Menyambut Kerapuhan Bersama Allah yang telah Merengkuhnya
(Yohanes 1:14)
Natal adalah kisah
Allah yang
menjadi manusia, Sang Firman yang menjadi
daging. Seorang penyair Inggris dalam kekagumannya bertanya, “Bagaimana mungkin Allah Yang Mahakuasa memenjarakan diri dalam daging manusia?” Itulah misteri Natal. Allah
yang telah merengkuh kerapuhan daging manusia.

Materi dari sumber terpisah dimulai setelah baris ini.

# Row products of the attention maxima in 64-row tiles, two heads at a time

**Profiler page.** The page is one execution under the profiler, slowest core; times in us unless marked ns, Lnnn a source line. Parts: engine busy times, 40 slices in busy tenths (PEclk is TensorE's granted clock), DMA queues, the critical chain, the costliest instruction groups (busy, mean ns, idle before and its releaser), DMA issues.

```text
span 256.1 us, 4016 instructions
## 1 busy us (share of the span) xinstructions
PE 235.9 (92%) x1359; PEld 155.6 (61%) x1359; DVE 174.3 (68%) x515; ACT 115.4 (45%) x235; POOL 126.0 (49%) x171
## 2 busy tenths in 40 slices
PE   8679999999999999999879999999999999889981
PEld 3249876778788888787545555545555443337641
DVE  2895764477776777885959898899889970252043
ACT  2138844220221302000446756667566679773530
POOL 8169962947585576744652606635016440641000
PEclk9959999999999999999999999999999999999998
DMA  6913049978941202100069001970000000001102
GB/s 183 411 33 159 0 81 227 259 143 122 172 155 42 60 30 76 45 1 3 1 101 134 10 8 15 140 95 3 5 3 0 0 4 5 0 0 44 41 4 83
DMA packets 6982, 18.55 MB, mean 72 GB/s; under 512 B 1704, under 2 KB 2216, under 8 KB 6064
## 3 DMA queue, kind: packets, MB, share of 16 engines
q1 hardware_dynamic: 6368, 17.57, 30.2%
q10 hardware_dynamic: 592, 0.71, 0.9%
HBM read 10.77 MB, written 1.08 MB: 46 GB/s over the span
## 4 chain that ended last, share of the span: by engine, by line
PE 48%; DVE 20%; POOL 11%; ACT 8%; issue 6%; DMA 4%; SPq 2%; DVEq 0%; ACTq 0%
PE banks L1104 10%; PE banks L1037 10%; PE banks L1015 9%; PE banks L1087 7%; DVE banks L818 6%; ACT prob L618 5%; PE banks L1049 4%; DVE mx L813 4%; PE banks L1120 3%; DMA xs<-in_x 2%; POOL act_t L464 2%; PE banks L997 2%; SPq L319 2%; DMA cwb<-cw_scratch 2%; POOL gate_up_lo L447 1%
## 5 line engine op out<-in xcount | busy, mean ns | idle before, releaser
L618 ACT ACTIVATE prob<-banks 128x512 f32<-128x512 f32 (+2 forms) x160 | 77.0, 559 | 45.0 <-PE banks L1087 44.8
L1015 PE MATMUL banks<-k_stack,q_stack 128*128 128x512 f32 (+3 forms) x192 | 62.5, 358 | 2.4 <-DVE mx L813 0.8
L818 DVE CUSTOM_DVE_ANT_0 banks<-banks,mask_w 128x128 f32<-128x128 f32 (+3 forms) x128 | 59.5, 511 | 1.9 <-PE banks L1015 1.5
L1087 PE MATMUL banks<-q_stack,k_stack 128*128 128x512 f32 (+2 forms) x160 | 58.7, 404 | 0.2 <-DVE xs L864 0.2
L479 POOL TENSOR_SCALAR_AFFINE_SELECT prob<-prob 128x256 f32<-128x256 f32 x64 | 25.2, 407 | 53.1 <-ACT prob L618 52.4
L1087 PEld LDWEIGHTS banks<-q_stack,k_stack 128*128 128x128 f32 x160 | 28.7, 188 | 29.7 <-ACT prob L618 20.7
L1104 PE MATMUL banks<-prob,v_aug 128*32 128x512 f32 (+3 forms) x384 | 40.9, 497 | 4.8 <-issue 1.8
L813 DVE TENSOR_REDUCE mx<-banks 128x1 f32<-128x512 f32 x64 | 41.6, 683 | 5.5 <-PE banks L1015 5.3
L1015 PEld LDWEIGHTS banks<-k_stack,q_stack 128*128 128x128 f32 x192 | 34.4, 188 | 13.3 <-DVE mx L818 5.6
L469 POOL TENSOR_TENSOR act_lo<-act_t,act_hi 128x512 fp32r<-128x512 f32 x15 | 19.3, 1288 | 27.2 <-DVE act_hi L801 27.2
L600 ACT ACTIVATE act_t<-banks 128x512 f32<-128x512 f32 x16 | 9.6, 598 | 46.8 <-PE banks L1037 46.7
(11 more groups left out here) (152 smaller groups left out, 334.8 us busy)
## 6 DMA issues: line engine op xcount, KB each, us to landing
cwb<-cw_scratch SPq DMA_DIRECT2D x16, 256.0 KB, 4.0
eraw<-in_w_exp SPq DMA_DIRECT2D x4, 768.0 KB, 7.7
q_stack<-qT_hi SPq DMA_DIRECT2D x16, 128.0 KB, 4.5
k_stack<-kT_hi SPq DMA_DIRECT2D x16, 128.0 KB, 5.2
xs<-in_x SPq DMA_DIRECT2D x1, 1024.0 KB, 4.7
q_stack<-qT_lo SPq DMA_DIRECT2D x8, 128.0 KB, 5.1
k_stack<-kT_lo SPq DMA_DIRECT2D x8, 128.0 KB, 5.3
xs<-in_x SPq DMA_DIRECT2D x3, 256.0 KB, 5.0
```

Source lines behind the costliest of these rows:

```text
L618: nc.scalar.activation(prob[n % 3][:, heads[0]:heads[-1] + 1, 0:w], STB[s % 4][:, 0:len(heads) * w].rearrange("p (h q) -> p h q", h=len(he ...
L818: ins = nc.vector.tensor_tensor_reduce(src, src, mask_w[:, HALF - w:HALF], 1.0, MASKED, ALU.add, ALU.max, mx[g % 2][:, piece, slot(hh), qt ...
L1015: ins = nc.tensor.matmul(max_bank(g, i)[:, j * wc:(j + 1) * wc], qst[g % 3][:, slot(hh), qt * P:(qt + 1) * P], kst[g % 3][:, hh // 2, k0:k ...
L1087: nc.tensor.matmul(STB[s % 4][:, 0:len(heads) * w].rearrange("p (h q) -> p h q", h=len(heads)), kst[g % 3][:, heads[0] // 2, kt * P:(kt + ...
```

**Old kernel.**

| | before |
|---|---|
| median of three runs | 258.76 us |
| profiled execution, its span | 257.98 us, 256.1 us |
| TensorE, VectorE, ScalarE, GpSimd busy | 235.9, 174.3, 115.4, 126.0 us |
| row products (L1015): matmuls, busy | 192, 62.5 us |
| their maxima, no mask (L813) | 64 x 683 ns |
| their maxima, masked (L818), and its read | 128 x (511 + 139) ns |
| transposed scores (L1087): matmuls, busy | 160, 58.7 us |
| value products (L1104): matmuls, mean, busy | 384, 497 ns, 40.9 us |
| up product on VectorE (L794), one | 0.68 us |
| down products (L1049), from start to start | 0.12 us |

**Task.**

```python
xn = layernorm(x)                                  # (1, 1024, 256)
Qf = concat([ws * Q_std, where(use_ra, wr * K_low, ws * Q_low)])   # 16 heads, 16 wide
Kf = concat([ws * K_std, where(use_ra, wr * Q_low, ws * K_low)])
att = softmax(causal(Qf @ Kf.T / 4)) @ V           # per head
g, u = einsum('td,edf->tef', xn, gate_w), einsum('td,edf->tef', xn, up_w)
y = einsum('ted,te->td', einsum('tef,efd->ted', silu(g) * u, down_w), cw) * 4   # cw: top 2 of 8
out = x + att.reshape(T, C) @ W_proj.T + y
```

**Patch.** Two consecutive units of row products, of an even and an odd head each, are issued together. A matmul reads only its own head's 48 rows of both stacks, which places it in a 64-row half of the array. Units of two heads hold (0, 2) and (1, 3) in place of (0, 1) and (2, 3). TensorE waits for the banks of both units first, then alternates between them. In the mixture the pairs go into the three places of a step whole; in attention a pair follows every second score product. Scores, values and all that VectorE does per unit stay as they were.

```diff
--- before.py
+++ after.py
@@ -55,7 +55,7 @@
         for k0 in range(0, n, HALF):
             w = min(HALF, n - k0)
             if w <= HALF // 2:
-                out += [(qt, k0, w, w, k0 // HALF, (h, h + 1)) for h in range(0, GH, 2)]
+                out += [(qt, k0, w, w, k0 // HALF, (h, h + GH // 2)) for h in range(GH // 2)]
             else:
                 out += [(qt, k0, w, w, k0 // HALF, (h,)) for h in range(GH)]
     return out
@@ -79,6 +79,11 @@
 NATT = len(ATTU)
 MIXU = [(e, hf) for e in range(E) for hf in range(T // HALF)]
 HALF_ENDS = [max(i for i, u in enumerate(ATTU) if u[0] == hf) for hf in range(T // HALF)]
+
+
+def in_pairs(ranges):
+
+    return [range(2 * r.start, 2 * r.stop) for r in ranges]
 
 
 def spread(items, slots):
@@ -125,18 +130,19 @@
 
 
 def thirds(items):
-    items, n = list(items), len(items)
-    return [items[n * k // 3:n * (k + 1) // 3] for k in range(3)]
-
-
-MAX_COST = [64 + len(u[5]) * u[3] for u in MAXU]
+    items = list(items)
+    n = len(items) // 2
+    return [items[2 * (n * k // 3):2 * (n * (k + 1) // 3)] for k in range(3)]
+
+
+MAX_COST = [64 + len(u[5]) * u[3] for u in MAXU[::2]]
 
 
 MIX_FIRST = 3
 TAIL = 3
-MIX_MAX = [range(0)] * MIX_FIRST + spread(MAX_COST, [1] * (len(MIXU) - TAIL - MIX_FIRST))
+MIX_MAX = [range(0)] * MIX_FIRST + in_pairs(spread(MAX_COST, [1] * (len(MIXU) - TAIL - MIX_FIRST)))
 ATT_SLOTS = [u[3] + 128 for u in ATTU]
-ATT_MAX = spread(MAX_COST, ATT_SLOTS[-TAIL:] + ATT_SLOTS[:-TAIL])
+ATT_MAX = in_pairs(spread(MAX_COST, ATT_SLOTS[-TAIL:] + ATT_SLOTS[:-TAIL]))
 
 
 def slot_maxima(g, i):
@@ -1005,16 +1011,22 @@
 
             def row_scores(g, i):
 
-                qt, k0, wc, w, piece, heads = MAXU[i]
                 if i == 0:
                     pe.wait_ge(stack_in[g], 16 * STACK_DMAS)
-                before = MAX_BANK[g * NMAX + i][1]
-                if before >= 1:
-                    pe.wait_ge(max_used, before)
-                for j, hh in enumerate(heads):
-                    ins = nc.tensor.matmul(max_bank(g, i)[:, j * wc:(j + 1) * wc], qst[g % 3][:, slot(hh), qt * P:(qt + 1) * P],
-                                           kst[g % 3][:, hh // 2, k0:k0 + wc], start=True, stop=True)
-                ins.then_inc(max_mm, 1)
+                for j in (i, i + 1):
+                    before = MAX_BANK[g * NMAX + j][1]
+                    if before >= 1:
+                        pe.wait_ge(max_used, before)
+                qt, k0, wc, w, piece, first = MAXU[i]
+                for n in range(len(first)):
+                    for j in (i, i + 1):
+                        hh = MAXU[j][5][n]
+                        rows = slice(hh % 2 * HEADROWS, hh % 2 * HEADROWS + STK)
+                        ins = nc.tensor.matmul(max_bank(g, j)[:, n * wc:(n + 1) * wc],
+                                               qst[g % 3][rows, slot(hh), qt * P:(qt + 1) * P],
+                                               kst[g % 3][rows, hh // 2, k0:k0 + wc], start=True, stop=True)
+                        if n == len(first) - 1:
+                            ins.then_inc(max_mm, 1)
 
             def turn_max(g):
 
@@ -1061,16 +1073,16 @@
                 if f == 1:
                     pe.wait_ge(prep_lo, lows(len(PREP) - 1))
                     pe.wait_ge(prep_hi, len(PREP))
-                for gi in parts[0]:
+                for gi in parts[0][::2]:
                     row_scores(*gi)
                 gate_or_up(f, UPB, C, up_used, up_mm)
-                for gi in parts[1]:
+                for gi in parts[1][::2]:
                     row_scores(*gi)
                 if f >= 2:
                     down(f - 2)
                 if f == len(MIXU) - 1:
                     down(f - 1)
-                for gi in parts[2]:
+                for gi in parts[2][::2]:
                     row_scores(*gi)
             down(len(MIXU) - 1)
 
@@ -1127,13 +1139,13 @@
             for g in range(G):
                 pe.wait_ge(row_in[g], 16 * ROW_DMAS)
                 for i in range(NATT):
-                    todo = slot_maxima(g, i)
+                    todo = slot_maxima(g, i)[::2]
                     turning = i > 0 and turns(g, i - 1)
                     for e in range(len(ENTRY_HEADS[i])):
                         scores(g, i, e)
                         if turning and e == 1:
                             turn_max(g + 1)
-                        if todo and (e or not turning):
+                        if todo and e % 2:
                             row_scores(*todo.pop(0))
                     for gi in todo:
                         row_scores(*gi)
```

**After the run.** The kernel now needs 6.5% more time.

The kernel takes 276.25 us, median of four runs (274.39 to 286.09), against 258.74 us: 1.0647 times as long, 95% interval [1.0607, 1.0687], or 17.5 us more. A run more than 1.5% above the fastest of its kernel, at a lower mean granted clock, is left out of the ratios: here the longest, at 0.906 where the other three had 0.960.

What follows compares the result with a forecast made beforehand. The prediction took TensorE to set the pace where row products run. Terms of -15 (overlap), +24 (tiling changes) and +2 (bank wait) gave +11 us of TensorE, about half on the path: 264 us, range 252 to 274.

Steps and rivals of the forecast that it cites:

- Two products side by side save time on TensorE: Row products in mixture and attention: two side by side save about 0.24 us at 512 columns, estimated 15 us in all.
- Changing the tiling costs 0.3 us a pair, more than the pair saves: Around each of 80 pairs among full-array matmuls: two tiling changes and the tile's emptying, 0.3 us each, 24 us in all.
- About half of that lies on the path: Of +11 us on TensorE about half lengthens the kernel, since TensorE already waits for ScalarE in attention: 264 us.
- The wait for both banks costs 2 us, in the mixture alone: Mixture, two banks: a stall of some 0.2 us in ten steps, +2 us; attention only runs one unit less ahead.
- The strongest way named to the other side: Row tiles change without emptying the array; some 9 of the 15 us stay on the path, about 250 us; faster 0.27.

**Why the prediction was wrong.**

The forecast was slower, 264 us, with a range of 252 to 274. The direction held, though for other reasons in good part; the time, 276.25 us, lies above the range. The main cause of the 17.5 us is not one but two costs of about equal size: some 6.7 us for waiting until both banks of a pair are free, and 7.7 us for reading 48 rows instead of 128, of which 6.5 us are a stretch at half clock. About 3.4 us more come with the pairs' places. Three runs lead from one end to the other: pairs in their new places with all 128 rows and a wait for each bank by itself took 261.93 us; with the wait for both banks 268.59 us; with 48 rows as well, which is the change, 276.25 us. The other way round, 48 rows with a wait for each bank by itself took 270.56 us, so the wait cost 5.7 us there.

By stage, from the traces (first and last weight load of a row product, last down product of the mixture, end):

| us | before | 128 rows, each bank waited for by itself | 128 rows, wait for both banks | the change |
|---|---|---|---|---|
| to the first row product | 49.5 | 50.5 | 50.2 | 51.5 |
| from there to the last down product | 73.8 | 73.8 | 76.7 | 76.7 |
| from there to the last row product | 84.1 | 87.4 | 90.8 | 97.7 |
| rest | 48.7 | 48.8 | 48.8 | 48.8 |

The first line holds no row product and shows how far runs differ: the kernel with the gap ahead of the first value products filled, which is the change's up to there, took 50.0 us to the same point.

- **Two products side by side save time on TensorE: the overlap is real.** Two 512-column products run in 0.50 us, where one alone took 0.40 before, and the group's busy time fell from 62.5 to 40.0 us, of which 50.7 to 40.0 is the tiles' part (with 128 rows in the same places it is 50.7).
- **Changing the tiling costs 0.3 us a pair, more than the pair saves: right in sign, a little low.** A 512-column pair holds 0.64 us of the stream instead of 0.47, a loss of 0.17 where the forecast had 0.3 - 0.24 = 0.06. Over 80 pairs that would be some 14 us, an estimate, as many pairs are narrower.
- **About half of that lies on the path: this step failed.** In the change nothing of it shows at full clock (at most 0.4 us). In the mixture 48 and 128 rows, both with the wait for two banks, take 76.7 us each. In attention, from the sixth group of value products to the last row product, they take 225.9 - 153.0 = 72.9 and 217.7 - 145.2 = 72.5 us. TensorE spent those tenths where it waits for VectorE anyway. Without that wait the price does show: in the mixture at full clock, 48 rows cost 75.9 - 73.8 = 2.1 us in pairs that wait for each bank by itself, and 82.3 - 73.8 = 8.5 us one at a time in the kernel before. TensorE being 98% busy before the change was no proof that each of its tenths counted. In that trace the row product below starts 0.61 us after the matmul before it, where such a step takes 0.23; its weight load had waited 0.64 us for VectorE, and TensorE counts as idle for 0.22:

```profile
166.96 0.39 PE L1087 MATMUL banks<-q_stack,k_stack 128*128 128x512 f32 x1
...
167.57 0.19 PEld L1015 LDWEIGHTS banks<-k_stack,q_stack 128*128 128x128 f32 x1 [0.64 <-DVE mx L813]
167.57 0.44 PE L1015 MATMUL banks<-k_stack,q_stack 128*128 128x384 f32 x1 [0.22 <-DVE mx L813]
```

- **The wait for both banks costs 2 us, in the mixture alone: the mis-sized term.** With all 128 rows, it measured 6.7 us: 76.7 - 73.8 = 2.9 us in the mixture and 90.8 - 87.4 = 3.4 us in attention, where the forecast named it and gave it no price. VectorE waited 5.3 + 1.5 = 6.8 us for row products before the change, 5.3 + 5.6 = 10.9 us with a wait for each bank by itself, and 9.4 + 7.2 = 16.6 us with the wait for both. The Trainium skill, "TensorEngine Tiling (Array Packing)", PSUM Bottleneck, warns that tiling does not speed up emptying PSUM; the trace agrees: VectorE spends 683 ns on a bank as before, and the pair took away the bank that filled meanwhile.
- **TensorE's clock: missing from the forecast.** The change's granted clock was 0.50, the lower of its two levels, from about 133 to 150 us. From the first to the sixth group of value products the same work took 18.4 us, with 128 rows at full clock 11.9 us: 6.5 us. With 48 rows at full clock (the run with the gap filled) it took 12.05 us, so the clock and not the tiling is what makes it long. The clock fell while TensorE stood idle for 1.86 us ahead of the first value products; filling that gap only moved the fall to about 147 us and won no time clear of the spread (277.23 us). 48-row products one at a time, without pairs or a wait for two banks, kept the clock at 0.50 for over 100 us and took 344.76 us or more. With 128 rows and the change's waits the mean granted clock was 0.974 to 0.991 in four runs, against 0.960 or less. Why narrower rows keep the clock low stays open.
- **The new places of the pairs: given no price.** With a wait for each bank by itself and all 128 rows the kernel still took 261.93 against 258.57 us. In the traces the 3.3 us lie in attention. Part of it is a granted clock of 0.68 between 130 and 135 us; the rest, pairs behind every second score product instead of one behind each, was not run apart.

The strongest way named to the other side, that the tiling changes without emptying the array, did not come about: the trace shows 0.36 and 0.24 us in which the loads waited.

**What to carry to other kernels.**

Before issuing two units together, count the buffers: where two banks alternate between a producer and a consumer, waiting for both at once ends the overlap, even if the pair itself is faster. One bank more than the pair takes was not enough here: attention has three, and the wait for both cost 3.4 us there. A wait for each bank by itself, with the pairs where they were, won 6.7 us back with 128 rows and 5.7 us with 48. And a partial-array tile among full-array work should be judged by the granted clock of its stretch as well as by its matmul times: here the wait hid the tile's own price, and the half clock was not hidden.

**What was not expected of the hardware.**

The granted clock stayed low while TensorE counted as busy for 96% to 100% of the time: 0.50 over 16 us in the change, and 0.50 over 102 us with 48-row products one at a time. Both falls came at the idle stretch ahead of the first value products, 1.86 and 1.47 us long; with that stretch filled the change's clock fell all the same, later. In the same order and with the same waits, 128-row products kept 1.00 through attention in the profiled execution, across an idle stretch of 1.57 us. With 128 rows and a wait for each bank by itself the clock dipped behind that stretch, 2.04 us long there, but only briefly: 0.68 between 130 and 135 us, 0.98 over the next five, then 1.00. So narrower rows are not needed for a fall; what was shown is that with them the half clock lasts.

Firman itu telah menjadi daging, dan berkemah di antara kita. Demikian kurang lebih terjemahan Yohanes 1:14
yang lebih literal.
Daging manusia bukan saja penuh keterbatasan sebagai ciptaan, tetapi juga
telah jatuh dalam dosa dan kejahatan. Daging
tidak hanya rentan dalam kejatuhan dosa, tetapi juga rapuh oleh penyakit. Namun, Firman yang bersama-sama Allah dan yang adalah Allah itu (Yoh. 1:1) justru rela merengkuh daging
yang lemah, rapuh, dan rentan terhadap dosa, kejahatan, penyakit, dan
penderitaan. Sentralitas iman
Kristen terletak pada Firman yang menjadi daging dan
berkemah di tengah kerapuhan manusia.
Pandemi Covid-19
selama hampir dua tahun ini makin membawa kita
pada kesadaran akan kerapuhan daging. Manusia benar-benar hidup dalam daging atau
tubuh rentan terhadap kematian. Namun
iman kepada Kristus yang adalah Allah yang merengkuh kerentanan daging, harus
memerdekakan kita untuk berani merengkuh kerapuhan sesama kita. Merengkuh
kerapuhan adalah sikap seorang murid Kristus yang siap melayani
kerapuhan-kerapuhan hidup sesamanya. Kerapuhan itu bisa berupa penyakit ataupun
beban psikologis/batin. Sebagaimana inkarnasi Kristus, pelayanan kehadiran kita
di tengah kehidupan sesama yang dalam kerapuhan hidup adalah sebuah praktik
meneladani Dia, Guru Agung kita.
Menjadi sangat
relevan dengan situasi pandemi, jika kita menyambut dan mempersiapkan
peringatan kehadiran Kristus ke dalam dunia dengan pemaknaan merengkuh
kerapuhan. Allah telah merengkuh kerapuhan hidup dalam daging. Kita dipanggil
untuk hadir dalam kehidupan sesama kita yang dalam kerapuhan. Di saat sesama
kita lemah, rapuh, berbeban berat, dan butuh pertolongan, kita dipanggil untuk
hadir secara ragawi untuk mendengar, menopang bebannya, serta memberikan
bantuan jika diperlukan. Sebagaimana Henri Nouwen menuliskan, kita adalah wounded
healers: para penyembuh yang juga terluka. Kita adalah murid-Nya yang
merengkuh kerapuhan dalam kerapuhan hidup kita sendiri.